Literary Device

Using Movie Clips to Teach Irony

Movie clips are a great way to give students a respite from their typical reading assignments and to teach ELA objectives in a relatable, fun way. A couple of weeks ago, I incorporated movie clips in order to teach different types of irony.

Teaching Irony with Movie Clips

I am a firm believer that when teachers are excited about their material and lessons, their students will be just as enlivened, or at least intrigued.

In my seventh grade ELA class, we completed a two-week O. Henry author study in which we delved into the different types of ironic endings this author is well known for, situational and dramatic irony. We read “The Gift of the Magi” and another O. Henry story called, “After Twenty Years.” In both stories, irony is present.

Teaching Irony with Movie Clips

Dramatic Irony

In “The Gift of the Magi,” O. Henry displays dramatic irony. For example, the audience knows the main character, Della, sold her hair to buy her husband a pocket watch chain. Nevertheless, her husband does not know this has happened and buys her a set of ornamental combs for her long hair. This is dramatic irony in which the audience is aware of something in a story that a character does not know.

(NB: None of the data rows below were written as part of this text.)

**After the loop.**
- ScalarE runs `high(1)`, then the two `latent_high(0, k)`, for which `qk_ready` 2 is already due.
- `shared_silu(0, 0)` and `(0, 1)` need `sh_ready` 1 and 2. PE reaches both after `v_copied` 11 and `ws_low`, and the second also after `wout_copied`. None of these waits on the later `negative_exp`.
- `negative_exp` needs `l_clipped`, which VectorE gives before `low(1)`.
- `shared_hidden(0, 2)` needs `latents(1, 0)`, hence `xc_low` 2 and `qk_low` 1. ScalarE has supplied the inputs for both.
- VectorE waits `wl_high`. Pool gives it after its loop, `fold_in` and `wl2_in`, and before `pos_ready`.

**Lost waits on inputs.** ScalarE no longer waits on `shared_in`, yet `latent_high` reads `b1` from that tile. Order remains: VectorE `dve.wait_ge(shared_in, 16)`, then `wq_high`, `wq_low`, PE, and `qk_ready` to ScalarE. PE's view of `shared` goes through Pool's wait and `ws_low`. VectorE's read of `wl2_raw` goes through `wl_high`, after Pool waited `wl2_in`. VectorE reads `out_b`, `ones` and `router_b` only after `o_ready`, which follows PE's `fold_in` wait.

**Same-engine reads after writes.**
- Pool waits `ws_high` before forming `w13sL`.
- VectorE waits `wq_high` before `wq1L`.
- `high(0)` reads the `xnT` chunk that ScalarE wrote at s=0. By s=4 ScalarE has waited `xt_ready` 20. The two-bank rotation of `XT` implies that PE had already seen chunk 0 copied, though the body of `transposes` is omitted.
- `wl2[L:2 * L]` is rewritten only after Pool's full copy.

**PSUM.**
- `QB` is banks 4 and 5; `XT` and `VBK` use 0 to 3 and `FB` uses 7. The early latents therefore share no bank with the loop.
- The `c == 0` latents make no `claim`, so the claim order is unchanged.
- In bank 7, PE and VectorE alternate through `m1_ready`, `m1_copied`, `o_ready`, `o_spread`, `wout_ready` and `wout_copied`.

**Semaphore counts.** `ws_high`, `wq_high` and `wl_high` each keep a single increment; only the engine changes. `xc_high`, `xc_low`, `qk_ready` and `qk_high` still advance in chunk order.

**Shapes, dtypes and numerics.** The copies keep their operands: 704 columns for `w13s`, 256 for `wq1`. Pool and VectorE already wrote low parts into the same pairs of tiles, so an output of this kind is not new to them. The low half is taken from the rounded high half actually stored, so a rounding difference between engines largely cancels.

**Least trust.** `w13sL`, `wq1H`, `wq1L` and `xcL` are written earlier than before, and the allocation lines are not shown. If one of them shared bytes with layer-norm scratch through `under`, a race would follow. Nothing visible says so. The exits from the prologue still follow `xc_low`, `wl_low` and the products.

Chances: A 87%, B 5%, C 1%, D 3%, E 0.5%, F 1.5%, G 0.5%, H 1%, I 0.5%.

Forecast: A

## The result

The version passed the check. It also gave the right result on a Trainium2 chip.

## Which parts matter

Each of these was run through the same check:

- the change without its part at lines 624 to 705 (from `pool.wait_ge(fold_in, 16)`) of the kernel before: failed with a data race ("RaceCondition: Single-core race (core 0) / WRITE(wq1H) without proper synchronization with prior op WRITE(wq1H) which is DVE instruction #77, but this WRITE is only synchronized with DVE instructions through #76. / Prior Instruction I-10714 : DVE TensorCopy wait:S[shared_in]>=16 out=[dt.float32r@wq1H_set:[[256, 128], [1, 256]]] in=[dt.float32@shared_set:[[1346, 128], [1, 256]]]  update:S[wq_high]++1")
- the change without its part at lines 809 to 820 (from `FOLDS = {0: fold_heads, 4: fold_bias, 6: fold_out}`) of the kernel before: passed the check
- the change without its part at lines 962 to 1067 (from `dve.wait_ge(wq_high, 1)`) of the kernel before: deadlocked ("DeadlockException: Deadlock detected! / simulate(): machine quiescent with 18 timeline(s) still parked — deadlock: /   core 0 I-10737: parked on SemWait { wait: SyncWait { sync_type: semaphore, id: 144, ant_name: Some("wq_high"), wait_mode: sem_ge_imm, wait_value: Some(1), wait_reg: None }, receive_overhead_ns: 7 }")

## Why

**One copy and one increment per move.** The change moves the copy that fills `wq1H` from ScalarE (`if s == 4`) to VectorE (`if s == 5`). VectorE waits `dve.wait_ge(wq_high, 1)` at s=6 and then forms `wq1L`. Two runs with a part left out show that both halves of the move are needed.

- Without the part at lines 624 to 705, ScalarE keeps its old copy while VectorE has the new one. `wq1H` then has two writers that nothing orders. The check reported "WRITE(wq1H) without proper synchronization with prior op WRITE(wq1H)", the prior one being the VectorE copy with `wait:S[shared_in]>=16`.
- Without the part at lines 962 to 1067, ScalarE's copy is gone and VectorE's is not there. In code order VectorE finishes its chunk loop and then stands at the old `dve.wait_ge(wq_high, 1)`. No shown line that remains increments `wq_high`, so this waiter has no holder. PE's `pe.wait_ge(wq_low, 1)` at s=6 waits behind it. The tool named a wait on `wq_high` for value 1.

To explore dramatic irony, we watched A Toy Story clip. Toy Story displays a lot of dramatic irony since the audience knows the toys are alive, but the human characters in the movie do not.

Teaching Irony with Movie Clips

Another dramatic irony clip to watch is from the classic, Snow White and the Seven Dwarves. It is a personal favorite of mine! In the movie clip, Snow White does not realize the wicked witch intends to kill her with the apple the old lady gives to her, but the audience does know.

Teaching Irony with Movie Clips

Furthermore, dramatic irony is often seen throughout the book series, A Series of Unfortunate Events, written by Lemony Snicket. The Netflix series created from the books is a perfect tool to utilize to demonstrate irony. Please watch the clip below and you will definitely understand.

Situational Irony

When we read the second O. Henry story, After Twenty Years, we explored situational irony. The main character, Silky Bob, does not realize that his friend who he intends to meet up with after twenty years, is actually the policeman who will arrest him. O. Henry’s surprise ending is situational irony since what the audience expects to happen is not what happens at all.

We explored situational irony through a movie clip of Tangled. When the Vikings put on a song and dance show and start singing about their dreams. This movie clip displays situational irony. The audience does not expect the Vikings to start singing and dancing and to have all sorts of different dreams that really do not suit the burly persona of their characters.

Teaching Irony With Movie Clips

Another awesome example of irony is in the movie Finding Nemo. Dora and Nemo’s dad are bullied by Bruce the Shark to attend a party that he is having with a group of his shark friends in a ship. The audience automatically assumes the end result. However, once they reach the ship and the party, they soon realize it is a party for sharks who do not want to eat fish. Please watch the clip below.


With each movie clip, we discussed how each specific type of irony is displayed. Students filled out organizers exploring irony within our stories and we discussed and connected the movie clip examples of irony back to the stories, as well.